Hace unos días que en la oficina hemos vivido una auténtica revolución. Ha llegado a nuestro día a día la todopoderosa Inteligencia Artificial, esa que cada mañana se abre en nuestras pantallas y que después de darte los buenos días te pregunta qué puede hacer por ti.
El auxilio de este nuevo asistente abarca innumerables tareas, algunas más complejas y otras tan sencillas o rutinarias como redactar la respuesta a un correo electrónico. Algunos de mis compañeros han abrazado esta nueva herramienta con verdadera ilusión, viendo como una auténtica victoria el no tener que responder por sí mismo un simple email.
Pero yo sólo hacía preguntarme en qué vamos a invertir ahora esos segundos o minutos que ahorraremos en la redacción de ese correo. La productividad, esa palabra cuyas acepciones considero que están tomando peligrosos derroteros en los tiempos que corren.
Entiendo que la adorada IA pueda mejorar nuestras vidas a niveles que ni siquiera imaginamos. Pero caí en el error de pensar que esas mejoras solo se plasmarían, por ejemplo, en una inteligencia que fuera capaz de extirpar un tumor, hace años inoperable; o en una que fuese capaz de rescatar a las potenciales víctimas de una catástrofe sin peligro para bomberos o fuerzas y cuerpos de seguridad.
Pero resulta que su poder es tal que, además, nos va a librar de la única cosa que diferencia al hombre de la máquina, que no es otra tarea que pensar.
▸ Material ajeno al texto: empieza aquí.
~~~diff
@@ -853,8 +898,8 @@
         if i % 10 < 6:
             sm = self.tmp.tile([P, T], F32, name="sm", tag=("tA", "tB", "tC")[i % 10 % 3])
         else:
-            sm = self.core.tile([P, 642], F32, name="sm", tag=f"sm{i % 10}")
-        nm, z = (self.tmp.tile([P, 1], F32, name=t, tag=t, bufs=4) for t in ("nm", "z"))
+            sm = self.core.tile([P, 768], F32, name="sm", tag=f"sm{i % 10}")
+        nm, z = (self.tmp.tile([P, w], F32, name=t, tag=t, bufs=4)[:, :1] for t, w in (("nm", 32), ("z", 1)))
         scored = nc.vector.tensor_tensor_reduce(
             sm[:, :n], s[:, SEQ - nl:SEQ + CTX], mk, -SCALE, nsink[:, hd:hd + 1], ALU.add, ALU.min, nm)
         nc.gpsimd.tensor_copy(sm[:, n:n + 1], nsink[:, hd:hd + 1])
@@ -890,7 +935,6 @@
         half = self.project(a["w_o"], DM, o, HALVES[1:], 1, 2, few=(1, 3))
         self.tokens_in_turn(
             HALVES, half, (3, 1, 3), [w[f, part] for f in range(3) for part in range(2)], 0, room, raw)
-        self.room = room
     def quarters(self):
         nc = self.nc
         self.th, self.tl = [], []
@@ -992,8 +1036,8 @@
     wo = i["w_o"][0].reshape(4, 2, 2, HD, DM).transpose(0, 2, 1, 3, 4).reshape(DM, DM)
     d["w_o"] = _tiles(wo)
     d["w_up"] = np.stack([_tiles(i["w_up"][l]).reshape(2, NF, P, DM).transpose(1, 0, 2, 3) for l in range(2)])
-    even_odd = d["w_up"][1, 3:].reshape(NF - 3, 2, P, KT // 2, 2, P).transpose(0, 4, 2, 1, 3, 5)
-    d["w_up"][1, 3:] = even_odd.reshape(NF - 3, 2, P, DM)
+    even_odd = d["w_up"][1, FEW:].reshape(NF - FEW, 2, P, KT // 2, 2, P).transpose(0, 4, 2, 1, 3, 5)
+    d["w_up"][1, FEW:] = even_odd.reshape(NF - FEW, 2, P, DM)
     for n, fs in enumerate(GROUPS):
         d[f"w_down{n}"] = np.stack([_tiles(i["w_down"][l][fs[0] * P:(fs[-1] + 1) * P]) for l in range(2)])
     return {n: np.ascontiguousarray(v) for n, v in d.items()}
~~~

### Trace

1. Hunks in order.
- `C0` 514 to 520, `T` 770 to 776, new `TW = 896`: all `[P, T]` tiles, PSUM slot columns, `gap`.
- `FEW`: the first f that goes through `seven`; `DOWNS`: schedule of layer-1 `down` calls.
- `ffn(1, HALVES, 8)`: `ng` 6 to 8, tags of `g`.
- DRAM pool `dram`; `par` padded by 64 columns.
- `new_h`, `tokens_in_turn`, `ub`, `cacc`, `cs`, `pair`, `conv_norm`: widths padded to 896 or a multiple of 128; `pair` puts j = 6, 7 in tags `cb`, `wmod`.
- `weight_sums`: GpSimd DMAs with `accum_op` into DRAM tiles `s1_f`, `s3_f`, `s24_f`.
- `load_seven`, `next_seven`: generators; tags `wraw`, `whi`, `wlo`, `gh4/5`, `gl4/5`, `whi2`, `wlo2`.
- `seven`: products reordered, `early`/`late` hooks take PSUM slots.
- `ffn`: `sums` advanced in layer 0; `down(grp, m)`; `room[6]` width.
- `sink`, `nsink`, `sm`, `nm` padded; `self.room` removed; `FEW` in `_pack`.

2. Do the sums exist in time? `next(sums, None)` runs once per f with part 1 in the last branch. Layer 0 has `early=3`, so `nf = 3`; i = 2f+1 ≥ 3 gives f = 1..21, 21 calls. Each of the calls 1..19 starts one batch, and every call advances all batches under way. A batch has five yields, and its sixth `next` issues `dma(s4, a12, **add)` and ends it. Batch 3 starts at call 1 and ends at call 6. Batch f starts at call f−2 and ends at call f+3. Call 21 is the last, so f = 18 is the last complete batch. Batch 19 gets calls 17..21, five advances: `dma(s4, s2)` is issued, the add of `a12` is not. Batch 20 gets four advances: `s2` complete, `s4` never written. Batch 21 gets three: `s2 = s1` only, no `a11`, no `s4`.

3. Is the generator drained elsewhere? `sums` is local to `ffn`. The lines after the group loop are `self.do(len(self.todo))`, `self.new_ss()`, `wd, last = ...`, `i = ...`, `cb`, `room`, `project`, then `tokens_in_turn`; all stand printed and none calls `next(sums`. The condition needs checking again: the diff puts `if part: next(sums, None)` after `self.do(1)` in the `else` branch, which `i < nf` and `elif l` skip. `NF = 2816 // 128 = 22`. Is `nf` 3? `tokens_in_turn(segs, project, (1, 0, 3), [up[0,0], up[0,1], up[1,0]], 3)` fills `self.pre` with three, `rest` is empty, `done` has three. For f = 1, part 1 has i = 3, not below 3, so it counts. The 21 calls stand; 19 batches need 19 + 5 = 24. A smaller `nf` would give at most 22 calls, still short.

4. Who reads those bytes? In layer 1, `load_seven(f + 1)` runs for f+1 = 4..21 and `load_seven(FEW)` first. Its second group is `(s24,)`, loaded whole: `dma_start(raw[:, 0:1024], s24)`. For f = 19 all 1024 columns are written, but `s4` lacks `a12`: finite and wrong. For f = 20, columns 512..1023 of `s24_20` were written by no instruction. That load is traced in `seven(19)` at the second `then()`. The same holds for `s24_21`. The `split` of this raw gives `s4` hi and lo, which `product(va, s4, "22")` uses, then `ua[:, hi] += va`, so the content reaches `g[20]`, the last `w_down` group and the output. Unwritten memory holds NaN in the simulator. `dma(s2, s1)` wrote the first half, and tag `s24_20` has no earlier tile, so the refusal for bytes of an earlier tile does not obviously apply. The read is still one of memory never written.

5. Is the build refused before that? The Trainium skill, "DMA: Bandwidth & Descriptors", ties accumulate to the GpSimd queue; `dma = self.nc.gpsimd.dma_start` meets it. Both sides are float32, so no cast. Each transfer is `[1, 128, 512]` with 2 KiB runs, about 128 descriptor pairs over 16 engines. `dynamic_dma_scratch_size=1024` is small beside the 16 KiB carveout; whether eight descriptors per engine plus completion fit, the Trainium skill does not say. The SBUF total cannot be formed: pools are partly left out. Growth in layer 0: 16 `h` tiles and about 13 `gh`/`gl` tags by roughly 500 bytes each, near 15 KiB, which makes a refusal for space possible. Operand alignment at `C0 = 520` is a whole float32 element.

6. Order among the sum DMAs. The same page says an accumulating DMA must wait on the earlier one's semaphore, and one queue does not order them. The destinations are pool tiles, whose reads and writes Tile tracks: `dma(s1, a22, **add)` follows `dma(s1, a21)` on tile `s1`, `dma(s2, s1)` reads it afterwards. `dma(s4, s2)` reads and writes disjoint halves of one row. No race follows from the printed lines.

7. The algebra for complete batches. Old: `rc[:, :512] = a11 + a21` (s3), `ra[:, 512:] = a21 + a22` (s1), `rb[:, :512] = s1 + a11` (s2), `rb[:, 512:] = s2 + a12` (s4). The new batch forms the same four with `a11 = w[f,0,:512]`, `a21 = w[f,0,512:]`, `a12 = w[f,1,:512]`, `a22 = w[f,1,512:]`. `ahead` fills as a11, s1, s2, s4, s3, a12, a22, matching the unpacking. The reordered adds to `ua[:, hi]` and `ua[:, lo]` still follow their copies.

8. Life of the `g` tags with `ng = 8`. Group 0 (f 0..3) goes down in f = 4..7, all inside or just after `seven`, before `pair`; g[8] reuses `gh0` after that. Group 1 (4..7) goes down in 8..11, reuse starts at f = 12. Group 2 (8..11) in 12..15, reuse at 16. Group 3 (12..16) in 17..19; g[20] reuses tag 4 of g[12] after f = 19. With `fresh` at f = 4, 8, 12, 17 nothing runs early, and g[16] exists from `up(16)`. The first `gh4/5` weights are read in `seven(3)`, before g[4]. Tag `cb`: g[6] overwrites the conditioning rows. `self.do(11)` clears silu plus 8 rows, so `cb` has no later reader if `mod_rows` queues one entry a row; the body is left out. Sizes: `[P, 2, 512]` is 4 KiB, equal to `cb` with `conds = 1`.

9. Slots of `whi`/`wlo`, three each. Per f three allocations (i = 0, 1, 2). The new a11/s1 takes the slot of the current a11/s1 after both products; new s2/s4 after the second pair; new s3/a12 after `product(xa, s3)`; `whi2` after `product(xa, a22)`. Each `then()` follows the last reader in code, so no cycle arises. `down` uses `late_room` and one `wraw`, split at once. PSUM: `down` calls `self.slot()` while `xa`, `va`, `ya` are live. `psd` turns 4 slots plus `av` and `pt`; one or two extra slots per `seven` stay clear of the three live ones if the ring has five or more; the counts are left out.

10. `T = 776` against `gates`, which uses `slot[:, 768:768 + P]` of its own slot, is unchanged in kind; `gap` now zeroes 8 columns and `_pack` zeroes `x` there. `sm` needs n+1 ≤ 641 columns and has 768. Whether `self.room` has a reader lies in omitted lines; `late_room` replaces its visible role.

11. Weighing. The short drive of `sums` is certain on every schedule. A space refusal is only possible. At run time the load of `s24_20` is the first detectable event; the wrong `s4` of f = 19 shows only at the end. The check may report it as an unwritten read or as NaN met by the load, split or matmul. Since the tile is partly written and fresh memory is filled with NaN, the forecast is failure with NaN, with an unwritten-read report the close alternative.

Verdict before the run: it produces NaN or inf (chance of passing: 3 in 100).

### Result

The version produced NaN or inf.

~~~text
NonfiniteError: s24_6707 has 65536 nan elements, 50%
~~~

Y me temo que con ella agonizan lentamente de igual modo los verbos crear o imaginar.
Me pongo a pensar en lo que cuesta arrancar el primer día de trabajo tras unas vacaciones y me imagino la magnitud del daño que traerá consigo la falta de ejercicio de ese órgano supremo que es el cerebro.
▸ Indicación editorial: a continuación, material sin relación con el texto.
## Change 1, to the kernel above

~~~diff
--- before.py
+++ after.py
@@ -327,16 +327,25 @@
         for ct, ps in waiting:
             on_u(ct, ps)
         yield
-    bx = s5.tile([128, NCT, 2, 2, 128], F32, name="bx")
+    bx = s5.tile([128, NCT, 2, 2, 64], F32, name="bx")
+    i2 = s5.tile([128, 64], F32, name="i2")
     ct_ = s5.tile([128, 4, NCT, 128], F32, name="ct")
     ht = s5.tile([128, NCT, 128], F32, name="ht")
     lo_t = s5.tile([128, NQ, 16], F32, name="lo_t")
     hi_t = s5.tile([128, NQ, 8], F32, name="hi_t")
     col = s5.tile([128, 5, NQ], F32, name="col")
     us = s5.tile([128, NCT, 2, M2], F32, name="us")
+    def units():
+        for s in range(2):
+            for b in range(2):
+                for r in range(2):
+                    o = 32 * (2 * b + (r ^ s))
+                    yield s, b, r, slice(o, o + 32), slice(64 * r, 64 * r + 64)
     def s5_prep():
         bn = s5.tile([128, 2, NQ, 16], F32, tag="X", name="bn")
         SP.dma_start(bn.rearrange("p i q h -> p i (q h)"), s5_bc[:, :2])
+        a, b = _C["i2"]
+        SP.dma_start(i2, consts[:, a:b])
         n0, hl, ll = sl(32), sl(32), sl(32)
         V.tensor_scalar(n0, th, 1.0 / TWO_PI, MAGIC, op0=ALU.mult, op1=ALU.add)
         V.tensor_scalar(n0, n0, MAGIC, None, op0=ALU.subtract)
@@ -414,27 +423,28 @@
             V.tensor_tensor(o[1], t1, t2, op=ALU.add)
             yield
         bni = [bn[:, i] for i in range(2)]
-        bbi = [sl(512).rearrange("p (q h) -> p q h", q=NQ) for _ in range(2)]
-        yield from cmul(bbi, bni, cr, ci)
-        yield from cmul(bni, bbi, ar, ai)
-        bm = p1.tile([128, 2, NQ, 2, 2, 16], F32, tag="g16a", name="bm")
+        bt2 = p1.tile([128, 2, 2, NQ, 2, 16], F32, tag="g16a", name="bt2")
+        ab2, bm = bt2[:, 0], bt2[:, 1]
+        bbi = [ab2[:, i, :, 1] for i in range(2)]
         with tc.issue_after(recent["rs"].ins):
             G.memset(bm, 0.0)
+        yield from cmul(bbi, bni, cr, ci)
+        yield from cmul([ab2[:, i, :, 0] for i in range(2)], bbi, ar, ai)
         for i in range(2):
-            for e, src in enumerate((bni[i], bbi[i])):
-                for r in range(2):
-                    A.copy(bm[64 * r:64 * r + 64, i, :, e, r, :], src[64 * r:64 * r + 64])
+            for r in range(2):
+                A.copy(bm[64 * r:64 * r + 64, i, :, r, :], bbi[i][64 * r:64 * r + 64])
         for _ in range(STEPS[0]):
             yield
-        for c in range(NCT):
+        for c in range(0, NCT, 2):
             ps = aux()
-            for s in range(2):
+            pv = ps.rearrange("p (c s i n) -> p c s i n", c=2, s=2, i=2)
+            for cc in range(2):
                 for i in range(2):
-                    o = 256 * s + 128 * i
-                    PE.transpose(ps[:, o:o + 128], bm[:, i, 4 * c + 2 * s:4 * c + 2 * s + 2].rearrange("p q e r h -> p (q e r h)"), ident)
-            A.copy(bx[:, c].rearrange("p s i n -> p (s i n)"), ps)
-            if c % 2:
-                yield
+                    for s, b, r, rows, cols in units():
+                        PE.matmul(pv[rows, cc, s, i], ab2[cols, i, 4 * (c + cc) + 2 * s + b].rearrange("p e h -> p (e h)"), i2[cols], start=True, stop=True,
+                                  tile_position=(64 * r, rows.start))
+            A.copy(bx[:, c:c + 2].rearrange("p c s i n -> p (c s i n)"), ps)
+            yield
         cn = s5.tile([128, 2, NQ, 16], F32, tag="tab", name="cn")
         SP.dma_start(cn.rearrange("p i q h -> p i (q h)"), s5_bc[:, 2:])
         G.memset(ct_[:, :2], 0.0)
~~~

Me pregunto quién orquestará las próximas revoluciones o los grandes cambios sociales si las generaciones que vienen están llegando al extremo de pedirle a ChatGPT que resuma en menos de cinco folios La casa de Bernarda Alba, que redacte una felicitación de cumpleaños para un ser querido o que transforme nuestra imagen en un personaje de Disney. Me pregunto hacia dónde nos está llevando tanta tecnología si hasta los profesores que corrigen trabajos universitarios o de másteres tienen que usar una IA para detectar si el alumno ha usado otra.
Para que no se me acuse de detractora de esta revolución proclamaré que Inteligencia Artificial sí, pero aquella que, por ejemplo, me libere de perder la tarde del domingo en aquellas tareas mecánicas (y no cotizadas), como cocinar, lavar y planchar para afrontar la semana laboral. Esa que me permita invertir mi tiempo en leer, escribir, pintar, pasear o simplemente aburrirme, actividad que ha demostrado a lo largo de nuestra historia ser el origen de las más grandes ideas.
Al menos me queda el consuelo de no ser la única que sigue pensando cuán necesarias son las letras, la filosofía y el humanismo por encima de cualquier máquina. Ya lo decía Antonio Gala hace más de treinta años.: «En ese futuro tecnológico las relaciones serán más sencillas pero infinitamente más aburridas. La inteligencia natural será sustituida por una artificial que ayudarán a la gente, no a conseguir la felicidad probablemente, sino a pasar el tiempo»
Me imagino que si supiera cuán acertada ha sido su predicción, estará ahora mismo golpeando el suelo con su bastón, llamando a nuestra cordura, por si aún estuviéramos a tiempo de salvarnos del desastre.